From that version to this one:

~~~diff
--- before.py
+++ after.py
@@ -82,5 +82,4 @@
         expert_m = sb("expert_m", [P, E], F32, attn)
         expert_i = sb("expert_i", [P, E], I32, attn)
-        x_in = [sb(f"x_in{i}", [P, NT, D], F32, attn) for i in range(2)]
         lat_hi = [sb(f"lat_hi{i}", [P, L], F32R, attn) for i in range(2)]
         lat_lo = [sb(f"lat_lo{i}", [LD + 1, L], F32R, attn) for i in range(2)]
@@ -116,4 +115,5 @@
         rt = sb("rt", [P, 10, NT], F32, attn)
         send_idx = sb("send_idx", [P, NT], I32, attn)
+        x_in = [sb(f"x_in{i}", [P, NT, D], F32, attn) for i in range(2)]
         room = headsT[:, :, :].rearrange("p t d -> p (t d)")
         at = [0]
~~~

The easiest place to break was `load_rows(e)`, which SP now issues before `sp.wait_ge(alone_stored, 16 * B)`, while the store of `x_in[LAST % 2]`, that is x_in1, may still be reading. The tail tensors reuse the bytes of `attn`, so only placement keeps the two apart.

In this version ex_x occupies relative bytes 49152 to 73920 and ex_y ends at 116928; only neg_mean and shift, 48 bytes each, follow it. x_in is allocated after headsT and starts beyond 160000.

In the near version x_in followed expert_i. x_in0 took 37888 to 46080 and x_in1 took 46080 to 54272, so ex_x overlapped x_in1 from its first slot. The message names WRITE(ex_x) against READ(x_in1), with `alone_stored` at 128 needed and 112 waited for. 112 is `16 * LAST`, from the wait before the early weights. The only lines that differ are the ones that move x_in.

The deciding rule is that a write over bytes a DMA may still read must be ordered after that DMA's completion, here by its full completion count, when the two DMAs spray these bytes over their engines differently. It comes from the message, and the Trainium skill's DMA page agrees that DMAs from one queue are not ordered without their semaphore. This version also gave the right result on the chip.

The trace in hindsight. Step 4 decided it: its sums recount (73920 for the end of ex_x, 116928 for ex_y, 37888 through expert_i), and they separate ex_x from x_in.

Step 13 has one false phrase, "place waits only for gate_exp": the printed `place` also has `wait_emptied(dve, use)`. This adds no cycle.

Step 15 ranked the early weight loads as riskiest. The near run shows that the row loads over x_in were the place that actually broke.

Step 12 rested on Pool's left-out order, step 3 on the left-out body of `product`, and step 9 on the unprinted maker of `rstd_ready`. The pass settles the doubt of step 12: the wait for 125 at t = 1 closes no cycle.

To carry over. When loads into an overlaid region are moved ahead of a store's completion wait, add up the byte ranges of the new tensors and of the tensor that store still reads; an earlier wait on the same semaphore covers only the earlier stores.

◇ ◇ ◇

In the lines above, spot each one that contains the word "still" and copy it.

■ Result of this task ■
The easiest place to break was `load_rows(e)`, which SP now issues before `sp.wait_ge(alone_stored, 16 * B)`, while the store of `x_in[LAST % 2]`, that is x_in1, may still be reading. The tail tensors reuse the bytes of `attn`, so only placement keeps the two apart.
The deciding rule is that a write over bytes a DMA may still read must be ordered after that DMA's completion, here by its full completion count, when the two DMAs spray these bytes over their engines differently. It comes from the message, and the Trainium skill's DMA page agrees that DMAs from one queue are not ordered without their semaphore. This version also gave the right result on the chip.
To carry over. When loads into an overlaid region are moved ahead of a store's completion wait, add up the byte ranges of the new tensors and of the tensor that store still reads; an earlier wait on the same semaphore covers only the earlier stores.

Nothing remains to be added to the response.